Наконец я задремал и совсем заснул. Помню лишь сквозь сон,
как Васин, кончив занятие, аккуратно убрался и, пристально посмотрев на мой
диван, разделся и потушил свечу. Был первый час пополуночи.
IV
Почти ровно через два часа я вскочил спросонья как полоумный
и сел на моем диване. Из-за двери к соседкам раздавались страшные крики, плач и
вой. Наша дверь отворена была настежь, а в коридоре, уже освещенном, кричали и
бегали люди. Я кликнул было Васина, но догадался, что его уже нет на постели.
Не зная, где найти спички, я нашарил мое платье и стал торопясь в темноте одеваться.
К соседкам, очевидно, сбежались и хозяйка, а может быть, и жильцы. Вопил,
впрочем, один голос, именно пожилой соседки, а вчерашний молодой голос, который
я слишком хорошо запомнил, — совсем молчал; помню, что мне это, с первой мысли,
пришло тогда в голову. Не успел я еще одеться, как поспешно вошел Васин; мигом,
знакомой рукой, отыскал спички и осветил комнату. Он был в одном белье, в
халате и в туфлях и тотчас принялся одеваться.
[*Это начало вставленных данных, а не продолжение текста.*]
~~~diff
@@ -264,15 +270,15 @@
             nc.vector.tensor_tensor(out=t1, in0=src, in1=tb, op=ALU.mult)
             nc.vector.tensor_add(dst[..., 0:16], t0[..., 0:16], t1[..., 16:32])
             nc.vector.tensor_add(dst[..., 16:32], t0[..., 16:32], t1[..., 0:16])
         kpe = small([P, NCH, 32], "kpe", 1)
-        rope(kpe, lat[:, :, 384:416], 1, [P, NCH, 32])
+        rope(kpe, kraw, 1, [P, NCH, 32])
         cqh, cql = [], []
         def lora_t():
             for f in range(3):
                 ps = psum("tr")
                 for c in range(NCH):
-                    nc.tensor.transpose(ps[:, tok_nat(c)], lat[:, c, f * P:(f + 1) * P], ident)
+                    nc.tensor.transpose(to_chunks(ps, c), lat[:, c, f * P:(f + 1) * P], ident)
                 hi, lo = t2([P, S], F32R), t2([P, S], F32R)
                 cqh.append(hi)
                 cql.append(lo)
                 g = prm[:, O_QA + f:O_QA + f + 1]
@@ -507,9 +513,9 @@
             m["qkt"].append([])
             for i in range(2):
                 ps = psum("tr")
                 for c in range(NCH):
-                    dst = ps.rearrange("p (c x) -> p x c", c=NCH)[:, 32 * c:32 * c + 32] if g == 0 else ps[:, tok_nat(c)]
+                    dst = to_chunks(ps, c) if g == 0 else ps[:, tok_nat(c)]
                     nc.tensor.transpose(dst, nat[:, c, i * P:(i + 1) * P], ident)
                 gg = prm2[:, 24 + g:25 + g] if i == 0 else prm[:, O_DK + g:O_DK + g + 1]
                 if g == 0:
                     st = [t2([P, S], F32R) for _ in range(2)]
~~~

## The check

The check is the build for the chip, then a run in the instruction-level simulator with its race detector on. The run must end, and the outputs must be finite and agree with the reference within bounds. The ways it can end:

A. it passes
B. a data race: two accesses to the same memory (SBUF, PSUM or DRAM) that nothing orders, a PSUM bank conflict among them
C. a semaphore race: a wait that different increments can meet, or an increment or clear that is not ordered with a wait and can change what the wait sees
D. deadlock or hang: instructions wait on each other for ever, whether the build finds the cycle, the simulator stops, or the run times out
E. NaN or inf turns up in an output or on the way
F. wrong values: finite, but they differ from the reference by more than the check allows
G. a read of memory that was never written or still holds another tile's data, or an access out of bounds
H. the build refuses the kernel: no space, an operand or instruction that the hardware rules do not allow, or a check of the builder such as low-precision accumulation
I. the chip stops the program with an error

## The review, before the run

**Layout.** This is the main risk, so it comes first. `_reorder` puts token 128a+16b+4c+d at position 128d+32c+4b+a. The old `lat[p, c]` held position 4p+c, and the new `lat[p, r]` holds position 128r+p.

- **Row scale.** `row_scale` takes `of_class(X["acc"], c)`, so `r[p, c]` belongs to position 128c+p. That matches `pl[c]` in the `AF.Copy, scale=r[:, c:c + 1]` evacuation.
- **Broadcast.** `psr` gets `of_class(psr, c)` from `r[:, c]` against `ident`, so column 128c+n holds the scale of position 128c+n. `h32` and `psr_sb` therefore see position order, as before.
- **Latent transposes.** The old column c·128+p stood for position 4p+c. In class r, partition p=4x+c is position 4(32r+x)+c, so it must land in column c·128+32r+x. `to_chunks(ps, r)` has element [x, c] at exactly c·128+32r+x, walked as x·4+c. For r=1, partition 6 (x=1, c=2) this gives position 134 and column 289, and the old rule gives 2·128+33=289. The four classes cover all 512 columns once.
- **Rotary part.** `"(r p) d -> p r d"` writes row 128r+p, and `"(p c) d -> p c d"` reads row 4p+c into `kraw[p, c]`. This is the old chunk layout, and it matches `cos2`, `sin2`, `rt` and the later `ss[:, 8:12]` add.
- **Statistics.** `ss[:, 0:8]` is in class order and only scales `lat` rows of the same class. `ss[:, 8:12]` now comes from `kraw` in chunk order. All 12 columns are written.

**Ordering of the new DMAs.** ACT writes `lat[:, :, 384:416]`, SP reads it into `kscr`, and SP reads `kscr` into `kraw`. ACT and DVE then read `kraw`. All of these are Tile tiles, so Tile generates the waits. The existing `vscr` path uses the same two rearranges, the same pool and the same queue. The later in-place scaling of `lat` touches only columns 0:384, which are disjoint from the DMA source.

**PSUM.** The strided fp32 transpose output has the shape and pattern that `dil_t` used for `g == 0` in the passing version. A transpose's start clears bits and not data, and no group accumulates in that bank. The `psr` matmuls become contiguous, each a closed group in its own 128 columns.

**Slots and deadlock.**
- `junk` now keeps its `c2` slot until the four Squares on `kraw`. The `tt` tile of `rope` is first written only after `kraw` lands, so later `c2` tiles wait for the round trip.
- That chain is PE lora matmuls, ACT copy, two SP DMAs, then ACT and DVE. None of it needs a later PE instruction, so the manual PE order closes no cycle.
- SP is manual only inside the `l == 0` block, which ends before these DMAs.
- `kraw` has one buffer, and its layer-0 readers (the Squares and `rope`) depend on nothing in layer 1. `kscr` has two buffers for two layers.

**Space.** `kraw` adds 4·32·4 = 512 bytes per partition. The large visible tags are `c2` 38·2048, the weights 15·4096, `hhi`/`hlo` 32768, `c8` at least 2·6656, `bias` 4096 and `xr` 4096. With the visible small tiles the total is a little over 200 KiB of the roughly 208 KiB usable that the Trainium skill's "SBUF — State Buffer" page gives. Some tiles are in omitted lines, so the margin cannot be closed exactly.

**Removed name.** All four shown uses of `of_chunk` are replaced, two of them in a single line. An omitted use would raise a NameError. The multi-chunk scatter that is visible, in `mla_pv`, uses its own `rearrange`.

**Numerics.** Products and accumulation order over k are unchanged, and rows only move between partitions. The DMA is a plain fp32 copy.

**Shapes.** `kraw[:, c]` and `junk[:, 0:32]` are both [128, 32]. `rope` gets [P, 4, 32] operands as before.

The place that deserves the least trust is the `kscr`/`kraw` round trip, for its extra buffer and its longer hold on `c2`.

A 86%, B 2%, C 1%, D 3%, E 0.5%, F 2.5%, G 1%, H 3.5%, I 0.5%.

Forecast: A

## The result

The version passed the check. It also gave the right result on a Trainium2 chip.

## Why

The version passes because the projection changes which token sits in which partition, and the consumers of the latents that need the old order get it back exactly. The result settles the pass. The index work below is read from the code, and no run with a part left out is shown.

— Что случилось? — крикнул я ему.
— Пренеприятное и прехлопотливое дело! — ответил он почти
злобно, — эта молодая соседка, про которую вы рассказывали, у себя в комнате
повесилась.
Я так и закричал. Передать не могу, до какой степени заныла
душа моя! Мы выбежали в коридор. Признаюсь, я не осмелился войти к соседкам и
уже потом только увидел несчастную, уже когда ее сняли, да и тут, правда, с
некоторого расстояния, накрытую простыней, из-за которой выставлялись две
узенькие подошвы ее башмаков. Так и не заглянул почему-то в лицо. Мать была в
страшном положении; с нею была наша хозяйка, довольно мало, впрочем,
испуганная. Все жильцы квартиры толпились тут же. Их было немного: всего один
пожилой моряк, всегда очень ворчливый и требовательный и который, однако,
теперь совсем притих, и какие-то приезжие из Тверской губернии, старик и
старуха, муж и жена, довольно почтенные и чиновные люди. Не стану описывать
всей этой остальной ночи, хлопот, а потом и официальных визитов; вплоть до
рассвета я буквально дрожал мелкою дрожью и считал обязанностью не ложиться,
хотя, впрочем, ничего не делал. Да и все имели чрезвычайно бодрый вид, даже
какой-то особенно ободренный. Васин даже ездил куда-то. Хозяйка оказалась
довольно почтенною женщиной, гораздо лучше, чем я предполагал ее. Я убедил ее
(и вменяю себе это в честь), что мать оставить нельзя так, одну с трупом
дочери, и что хоть до завтра пусть бы она ее перевела в свою комнату. Та тотчас
согласилась, и как ни билась и ни плакала мать, отказываясь оставить труп,
однако все-таки наконец перешла к хозяйке, которая тотчас же велела поставить
самоварчик. После этого и жильцы разошлись по своим комнатам и затворились, но
я все-таки ни за что не лег и долго просидел у хозяйки, которая даже рада была
лишнему человеку, да еще с своей стороны могущему кое-что сообщить по делу.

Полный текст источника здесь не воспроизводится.